From Leith Walk to Global Markets: The Edinburgh Entrepreneur Rewriting the Rules on Green Tech
Photo: Photo by Adam Wilson on Unsplash

Catriona Drummond launched Voltpath Energy out of a shared desk at CodeBase on Argyle House in 2022 with £40,000 in savings and a pitch deck she'd revised seventeen times. By the end of June 2026, the company had secured a £6.2 million Series A round led by Edinburgh-based Equity Gap, with co-investment from the Scottish National Investment Bank. It now employs 34 people across offices on Leith Walk and a small manufacturing unit in Granton. Drummond is 31.

The timing matters. Scotland's enterprise agencies are under pressure to show that public investment in deep-tech startups produces jobs that stick around. Scottish Enterprise's latest figures put the number of high-growth businesses in Edinburgh at 412 — up 8 percent on 2024 — but critics argue too many of those companies remain subscale, dependent on grant funding, and unlikely to reach export markets. Voltpath is being watched closely precisely because it appears to be doing the opposite.

The company's core product is a grid-edge battery management system designed for commercial property developers. It integrates with existing building management software and, according to a technical validation report published by Heriot-Watt University's Energy Academy in March 2026, reduces peak-load energy costs by between 22 and 31 percent across a range of building types. That figure has attracted serious interest from developers in Germany and the Nordics — markets now accelerating their own grid-resilience spending in response to supply disruptions that have hit household energy prices hard across Europe this year.

A City That Builds Companies — and Sometimes Keeps Them

Edinburgh's commercial property market offers a mixed backdrop. Average Grade A office rents in the city centre hit £42.50 per square foot in Q1 2026, according to CBRE Scotland's spring market report — a modest 3 percent rise year-on-year but well below the double-digit growth seen between 2021 and 2023. Vacancy rates on George Street and around St Andrew Square have crept up to around 9 percent as some financial services tenants consolidate space. Landlords are offering longer rent-free periods to attract occupiers, sometimes up to 18 months on a 10-year lease.

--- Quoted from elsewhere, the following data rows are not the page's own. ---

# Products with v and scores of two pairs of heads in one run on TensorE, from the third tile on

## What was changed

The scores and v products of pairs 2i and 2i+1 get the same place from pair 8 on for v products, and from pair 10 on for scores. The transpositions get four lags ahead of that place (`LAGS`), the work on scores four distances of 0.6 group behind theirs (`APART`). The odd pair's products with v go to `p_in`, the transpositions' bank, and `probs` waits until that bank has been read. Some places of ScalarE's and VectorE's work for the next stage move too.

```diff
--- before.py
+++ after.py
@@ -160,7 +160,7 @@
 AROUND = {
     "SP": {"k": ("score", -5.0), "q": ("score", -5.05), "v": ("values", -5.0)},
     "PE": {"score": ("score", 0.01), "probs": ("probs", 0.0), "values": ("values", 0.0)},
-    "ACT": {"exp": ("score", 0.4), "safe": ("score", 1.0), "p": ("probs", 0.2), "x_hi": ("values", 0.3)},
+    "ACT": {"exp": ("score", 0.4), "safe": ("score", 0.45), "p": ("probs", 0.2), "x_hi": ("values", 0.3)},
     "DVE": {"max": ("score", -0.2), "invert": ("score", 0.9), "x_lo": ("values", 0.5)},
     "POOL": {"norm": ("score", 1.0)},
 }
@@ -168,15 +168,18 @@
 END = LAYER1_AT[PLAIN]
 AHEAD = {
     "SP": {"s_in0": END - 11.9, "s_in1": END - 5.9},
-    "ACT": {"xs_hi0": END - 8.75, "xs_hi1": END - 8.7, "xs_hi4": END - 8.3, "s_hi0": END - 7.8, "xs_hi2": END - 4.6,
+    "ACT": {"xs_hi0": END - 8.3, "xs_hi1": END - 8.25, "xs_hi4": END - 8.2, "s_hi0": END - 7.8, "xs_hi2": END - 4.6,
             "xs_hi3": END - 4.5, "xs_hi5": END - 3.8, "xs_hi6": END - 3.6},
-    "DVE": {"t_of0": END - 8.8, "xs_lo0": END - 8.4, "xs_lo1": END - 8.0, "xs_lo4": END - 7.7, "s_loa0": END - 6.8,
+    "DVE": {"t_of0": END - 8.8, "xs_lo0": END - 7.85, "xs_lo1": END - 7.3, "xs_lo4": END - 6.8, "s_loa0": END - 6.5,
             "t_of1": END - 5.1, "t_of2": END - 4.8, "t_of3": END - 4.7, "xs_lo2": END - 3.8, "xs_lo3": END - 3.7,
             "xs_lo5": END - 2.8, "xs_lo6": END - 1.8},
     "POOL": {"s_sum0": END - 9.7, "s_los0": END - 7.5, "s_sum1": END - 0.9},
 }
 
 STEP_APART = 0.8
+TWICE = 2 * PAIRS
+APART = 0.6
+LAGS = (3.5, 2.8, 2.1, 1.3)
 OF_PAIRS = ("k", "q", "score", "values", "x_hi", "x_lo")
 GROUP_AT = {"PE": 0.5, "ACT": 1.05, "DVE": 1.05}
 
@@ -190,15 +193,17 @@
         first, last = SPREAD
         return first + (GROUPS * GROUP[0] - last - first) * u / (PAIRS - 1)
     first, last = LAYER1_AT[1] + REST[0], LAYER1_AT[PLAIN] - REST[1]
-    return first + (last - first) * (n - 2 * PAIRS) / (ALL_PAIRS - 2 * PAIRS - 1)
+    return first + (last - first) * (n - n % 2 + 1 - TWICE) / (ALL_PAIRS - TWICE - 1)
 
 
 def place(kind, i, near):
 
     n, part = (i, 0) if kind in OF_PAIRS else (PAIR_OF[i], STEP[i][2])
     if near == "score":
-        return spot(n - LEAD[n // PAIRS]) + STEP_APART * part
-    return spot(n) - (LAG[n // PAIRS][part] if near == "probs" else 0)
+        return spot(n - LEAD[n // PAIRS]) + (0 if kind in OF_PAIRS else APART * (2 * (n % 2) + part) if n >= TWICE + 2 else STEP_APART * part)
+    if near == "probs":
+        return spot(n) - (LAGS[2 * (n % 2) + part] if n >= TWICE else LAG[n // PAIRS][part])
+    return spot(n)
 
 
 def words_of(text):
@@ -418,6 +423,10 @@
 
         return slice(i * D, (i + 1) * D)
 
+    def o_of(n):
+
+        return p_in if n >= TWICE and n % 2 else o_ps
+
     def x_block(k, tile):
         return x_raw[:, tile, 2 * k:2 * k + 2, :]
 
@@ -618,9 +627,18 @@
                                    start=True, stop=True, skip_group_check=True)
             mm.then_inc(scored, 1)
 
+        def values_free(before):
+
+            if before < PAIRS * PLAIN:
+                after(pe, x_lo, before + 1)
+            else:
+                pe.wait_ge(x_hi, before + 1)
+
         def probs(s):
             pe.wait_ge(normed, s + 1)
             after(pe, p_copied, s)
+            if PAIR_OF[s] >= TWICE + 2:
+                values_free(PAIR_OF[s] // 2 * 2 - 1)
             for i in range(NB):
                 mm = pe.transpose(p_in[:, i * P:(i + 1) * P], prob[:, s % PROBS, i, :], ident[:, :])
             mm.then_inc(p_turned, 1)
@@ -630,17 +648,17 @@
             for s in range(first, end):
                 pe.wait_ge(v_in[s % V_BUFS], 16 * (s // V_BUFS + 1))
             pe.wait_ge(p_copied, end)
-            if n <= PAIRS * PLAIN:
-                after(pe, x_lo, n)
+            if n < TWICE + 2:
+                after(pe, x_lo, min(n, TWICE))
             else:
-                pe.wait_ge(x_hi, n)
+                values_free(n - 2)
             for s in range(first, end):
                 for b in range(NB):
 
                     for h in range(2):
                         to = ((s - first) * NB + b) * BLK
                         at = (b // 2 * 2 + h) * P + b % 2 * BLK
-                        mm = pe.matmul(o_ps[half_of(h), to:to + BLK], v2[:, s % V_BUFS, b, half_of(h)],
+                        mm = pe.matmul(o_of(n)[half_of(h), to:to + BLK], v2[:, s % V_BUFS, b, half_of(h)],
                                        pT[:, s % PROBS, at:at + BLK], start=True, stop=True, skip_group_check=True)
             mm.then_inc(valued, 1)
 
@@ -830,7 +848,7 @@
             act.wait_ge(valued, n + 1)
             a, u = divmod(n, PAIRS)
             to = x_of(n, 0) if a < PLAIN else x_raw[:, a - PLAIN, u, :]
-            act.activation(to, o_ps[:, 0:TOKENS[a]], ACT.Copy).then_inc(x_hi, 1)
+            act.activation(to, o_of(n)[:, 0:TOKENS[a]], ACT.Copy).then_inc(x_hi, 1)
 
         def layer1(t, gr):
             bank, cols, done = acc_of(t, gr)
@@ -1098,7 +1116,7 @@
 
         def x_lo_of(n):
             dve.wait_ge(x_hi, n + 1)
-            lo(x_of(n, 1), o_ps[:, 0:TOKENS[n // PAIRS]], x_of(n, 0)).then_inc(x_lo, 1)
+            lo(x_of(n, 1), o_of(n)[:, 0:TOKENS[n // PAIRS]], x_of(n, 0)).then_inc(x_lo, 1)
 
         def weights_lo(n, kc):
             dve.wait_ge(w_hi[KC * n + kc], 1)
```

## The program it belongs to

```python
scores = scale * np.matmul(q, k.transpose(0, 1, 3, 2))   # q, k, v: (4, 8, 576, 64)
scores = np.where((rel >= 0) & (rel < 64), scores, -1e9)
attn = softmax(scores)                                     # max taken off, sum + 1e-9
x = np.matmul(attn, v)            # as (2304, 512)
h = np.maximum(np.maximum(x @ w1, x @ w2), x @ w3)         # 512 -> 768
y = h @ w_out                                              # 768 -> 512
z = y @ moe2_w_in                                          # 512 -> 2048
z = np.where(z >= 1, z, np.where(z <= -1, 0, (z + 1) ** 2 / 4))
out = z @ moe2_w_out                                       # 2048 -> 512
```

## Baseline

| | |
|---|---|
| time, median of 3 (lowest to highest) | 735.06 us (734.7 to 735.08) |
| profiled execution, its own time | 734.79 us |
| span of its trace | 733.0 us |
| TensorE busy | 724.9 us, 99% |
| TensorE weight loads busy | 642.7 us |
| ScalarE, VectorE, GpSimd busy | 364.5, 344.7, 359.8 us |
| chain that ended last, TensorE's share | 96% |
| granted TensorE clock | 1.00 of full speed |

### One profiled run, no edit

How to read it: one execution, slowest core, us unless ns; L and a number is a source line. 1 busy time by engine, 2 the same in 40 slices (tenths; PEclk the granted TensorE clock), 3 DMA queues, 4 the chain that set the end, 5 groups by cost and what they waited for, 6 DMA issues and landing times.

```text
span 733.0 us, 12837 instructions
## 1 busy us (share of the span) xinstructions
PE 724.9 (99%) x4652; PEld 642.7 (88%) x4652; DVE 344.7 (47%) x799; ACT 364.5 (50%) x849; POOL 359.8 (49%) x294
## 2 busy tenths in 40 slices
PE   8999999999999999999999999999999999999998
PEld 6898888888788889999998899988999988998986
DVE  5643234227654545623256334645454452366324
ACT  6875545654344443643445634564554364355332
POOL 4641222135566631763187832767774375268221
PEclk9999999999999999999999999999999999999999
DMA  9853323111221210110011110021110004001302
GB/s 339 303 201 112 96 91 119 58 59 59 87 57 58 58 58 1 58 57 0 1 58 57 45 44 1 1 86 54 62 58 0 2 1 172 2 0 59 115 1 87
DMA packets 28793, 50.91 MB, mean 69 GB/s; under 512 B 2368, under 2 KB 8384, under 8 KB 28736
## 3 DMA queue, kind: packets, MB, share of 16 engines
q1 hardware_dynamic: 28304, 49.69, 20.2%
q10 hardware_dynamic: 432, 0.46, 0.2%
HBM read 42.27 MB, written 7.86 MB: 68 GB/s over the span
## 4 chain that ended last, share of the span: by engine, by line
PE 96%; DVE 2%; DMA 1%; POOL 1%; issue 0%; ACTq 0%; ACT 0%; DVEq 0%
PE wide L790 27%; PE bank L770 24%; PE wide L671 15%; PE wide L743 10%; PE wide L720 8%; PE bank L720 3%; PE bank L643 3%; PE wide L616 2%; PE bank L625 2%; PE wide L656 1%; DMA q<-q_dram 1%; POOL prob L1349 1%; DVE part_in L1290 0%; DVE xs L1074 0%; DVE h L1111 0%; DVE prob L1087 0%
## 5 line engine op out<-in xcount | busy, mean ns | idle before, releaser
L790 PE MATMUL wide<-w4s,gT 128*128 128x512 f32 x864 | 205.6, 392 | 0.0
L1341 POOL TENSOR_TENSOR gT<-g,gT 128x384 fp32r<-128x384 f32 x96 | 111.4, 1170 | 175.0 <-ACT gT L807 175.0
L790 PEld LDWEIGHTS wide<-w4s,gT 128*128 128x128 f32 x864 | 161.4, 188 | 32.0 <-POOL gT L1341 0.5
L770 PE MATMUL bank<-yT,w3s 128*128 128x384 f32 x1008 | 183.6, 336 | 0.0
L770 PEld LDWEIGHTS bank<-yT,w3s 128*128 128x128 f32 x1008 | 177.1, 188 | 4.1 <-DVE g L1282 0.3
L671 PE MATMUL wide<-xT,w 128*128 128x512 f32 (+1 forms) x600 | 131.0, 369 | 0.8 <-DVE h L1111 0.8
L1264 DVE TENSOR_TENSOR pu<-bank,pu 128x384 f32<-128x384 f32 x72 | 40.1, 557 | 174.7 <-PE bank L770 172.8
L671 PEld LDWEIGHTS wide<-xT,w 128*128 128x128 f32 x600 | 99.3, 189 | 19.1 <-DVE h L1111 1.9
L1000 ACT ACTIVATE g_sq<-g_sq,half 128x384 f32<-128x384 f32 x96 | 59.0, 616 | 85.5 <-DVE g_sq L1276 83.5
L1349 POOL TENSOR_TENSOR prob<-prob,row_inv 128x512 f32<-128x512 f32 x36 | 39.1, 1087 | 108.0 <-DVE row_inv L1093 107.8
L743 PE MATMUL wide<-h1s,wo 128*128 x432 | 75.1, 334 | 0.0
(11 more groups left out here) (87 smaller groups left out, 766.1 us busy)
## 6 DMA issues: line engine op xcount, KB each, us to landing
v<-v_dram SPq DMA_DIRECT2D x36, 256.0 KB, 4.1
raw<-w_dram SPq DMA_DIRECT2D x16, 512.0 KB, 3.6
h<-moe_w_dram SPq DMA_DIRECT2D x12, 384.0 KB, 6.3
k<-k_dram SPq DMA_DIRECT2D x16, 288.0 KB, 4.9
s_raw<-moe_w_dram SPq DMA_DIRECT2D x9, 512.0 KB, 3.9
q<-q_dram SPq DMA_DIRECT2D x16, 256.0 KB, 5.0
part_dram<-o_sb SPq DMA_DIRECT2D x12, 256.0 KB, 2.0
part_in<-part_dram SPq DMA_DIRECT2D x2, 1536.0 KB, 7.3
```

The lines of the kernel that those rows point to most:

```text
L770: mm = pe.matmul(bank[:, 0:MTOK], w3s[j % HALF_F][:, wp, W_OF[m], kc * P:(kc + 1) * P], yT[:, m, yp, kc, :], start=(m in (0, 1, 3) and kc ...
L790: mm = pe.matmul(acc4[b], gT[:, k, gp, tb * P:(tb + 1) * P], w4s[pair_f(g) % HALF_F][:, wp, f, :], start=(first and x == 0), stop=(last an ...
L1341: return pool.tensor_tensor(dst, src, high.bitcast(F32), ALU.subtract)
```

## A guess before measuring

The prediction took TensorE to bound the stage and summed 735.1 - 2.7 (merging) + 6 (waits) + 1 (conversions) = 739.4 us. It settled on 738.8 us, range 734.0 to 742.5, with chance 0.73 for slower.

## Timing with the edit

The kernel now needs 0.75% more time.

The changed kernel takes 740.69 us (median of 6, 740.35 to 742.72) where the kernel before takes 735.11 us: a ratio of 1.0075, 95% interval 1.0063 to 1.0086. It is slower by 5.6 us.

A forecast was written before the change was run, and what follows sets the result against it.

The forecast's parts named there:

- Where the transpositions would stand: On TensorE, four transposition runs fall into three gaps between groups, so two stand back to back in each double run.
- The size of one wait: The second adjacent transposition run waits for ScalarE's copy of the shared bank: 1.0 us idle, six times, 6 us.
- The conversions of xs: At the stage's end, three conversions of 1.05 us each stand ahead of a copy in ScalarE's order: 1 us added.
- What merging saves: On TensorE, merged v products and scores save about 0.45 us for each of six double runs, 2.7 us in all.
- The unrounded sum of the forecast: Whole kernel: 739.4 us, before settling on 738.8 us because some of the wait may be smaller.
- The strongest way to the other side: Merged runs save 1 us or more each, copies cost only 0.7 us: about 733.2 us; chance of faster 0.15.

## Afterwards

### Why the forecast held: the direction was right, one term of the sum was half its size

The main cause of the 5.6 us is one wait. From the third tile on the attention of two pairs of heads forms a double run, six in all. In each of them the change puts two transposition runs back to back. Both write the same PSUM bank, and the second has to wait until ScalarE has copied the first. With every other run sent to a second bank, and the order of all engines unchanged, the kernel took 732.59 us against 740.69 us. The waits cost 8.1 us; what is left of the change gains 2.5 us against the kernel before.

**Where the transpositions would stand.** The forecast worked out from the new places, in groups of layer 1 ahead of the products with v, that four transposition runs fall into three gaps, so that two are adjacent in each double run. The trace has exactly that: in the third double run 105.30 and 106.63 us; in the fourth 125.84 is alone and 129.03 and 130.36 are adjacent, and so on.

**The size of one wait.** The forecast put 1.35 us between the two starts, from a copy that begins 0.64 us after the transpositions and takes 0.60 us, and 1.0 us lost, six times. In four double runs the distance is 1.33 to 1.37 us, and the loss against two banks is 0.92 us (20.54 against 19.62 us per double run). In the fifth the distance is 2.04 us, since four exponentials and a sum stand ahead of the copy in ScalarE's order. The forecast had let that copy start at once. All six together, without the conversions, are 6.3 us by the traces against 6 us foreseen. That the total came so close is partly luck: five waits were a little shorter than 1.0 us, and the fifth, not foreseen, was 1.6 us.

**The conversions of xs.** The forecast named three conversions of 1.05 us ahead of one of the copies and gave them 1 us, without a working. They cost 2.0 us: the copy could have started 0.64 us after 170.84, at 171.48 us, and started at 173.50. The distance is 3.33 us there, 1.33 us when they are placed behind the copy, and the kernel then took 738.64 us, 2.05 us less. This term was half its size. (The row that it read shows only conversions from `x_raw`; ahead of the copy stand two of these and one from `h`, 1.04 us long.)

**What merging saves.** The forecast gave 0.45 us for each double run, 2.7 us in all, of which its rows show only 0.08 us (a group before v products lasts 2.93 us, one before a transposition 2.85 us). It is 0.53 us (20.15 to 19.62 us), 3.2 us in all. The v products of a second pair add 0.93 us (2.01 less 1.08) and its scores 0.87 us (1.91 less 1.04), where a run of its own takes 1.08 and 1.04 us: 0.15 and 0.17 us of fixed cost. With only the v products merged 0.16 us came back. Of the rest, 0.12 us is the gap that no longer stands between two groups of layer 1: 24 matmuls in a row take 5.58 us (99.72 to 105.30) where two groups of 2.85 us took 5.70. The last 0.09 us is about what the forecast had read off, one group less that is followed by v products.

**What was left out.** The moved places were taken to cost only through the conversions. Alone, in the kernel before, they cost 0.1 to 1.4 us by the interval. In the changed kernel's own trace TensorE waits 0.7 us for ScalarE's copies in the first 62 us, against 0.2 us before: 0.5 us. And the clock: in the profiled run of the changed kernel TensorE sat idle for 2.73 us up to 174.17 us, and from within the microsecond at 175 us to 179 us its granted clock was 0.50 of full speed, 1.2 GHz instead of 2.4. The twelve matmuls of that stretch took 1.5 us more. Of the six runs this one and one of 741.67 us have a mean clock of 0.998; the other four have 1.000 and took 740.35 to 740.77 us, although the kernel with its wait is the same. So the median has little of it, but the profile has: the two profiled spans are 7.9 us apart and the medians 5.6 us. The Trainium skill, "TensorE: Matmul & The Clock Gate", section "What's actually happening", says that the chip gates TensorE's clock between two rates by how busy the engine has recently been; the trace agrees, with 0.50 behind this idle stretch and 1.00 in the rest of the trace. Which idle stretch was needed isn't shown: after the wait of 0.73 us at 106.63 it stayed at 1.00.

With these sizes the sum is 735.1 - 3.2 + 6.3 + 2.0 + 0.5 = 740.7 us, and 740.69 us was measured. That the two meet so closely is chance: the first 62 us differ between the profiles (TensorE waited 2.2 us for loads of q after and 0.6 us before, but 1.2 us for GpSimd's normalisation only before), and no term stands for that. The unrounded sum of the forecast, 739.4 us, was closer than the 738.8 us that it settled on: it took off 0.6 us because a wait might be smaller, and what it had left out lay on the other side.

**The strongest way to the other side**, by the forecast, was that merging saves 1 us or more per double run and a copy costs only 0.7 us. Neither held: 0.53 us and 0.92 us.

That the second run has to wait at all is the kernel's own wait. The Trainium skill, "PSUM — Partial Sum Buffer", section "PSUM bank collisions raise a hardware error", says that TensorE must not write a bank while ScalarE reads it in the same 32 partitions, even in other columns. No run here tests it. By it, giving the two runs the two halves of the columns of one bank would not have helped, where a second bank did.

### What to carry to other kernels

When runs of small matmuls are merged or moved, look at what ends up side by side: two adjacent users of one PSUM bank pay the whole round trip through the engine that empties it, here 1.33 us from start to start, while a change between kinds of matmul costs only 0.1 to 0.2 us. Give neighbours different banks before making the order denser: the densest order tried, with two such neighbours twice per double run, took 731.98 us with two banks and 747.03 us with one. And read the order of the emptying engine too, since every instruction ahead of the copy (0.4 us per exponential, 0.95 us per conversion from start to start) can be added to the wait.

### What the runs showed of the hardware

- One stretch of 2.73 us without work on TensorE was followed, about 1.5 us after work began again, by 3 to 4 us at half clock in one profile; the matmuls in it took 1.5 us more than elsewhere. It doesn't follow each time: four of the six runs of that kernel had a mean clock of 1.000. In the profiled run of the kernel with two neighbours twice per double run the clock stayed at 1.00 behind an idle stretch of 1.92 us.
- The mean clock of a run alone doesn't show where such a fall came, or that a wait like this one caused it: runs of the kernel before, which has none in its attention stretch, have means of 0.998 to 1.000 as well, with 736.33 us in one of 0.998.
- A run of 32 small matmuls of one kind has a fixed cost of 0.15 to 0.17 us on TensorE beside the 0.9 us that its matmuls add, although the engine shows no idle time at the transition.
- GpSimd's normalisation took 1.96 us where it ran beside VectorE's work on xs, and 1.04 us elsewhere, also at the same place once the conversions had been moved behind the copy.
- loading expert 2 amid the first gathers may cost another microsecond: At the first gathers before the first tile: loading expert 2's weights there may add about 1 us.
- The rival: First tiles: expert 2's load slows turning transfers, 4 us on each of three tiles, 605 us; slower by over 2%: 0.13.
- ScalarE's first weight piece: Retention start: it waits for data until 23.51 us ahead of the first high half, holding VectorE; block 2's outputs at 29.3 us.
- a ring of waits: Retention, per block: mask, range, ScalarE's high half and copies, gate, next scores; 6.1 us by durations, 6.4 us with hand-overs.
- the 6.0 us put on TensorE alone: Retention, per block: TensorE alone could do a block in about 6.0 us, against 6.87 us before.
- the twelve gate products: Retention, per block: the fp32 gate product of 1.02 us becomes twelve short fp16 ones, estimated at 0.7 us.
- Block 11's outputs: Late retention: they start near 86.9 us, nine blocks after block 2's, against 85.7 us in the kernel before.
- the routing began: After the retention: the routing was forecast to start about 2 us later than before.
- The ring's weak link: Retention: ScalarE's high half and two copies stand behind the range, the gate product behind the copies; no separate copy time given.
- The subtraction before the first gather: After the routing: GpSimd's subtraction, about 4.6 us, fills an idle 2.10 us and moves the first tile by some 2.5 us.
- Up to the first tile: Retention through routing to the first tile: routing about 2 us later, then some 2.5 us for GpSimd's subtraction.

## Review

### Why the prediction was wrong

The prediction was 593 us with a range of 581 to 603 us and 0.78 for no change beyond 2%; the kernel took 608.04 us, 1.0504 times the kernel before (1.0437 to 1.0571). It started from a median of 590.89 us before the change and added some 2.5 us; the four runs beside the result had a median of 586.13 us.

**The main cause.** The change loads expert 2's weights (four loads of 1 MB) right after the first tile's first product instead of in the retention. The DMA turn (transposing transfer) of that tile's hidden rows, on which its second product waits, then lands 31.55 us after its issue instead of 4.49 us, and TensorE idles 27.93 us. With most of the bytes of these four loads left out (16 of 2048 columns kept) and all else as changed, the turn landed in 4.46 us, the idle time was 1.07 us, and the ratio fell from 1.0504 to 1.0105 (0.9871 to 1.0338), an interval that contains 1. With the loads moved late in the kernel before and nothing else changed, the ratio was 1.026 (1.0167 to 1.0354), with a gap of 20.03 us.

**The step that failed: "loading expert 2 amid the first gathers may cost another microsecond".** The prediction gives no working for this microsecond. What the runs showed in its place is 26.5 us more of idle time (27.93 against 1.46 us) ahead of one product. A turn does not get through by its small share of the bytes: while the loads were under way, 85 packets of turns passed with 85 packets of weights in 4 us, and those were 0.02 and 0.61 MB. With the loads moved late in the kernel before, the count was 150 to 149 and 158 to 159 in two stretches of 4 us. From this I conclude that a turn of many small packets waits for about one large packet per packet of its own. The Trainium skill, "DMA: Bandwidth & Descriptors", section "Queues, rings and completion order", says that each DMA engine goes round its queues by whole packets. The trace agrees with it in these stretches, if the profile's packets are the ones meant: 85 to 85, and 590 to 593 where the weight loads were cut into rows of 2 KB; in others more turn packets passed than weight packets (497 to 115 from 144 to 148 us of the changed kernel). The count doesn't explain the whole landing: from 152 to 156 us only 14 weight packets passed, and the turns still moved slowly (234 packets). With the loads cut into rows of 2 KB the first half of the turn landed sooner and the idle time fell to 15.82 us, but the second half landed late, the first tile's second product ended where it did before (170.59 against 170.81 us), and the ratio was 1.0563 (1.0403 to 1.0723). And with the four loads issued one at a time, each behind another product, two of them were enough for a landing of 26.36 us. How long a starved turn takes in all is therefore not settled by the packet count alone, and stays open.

That softening has created an opening for fast-growing tech firms willing to take on slightly larger footprints than they strictly need today. Voltpath signed a five-year lease on 4,500 square feet of refurbished space on Leith Walk in January, paying below the city-centre benchmark at £28 per square foot. The Leith corridor has become a genuine secondary cluster for tech and creative businesses priced out of the New Town and Old Town, with the City of Edinburgh Council's Leith Enterprise Hub — opened on Duke Street in September 2024 — now hosting 19 resident companies.

Drummond's approach to hiring has drawn attention from Napier University's business school, which is tracking Voltpath as a case study in its 2026 graduate retention programme. The company has taken on eight graduates from Edinburgh's universities in the past 12 months, offering starting salaries of £32,000 — above the Scottish tech-sector median of £29,500 cited in the Fraser of Allander Institute's June 2026 labour market review. Two joined from Heriot-Watt's electrical engineering programme; three came through the University of Edinburgh's School of Engineering.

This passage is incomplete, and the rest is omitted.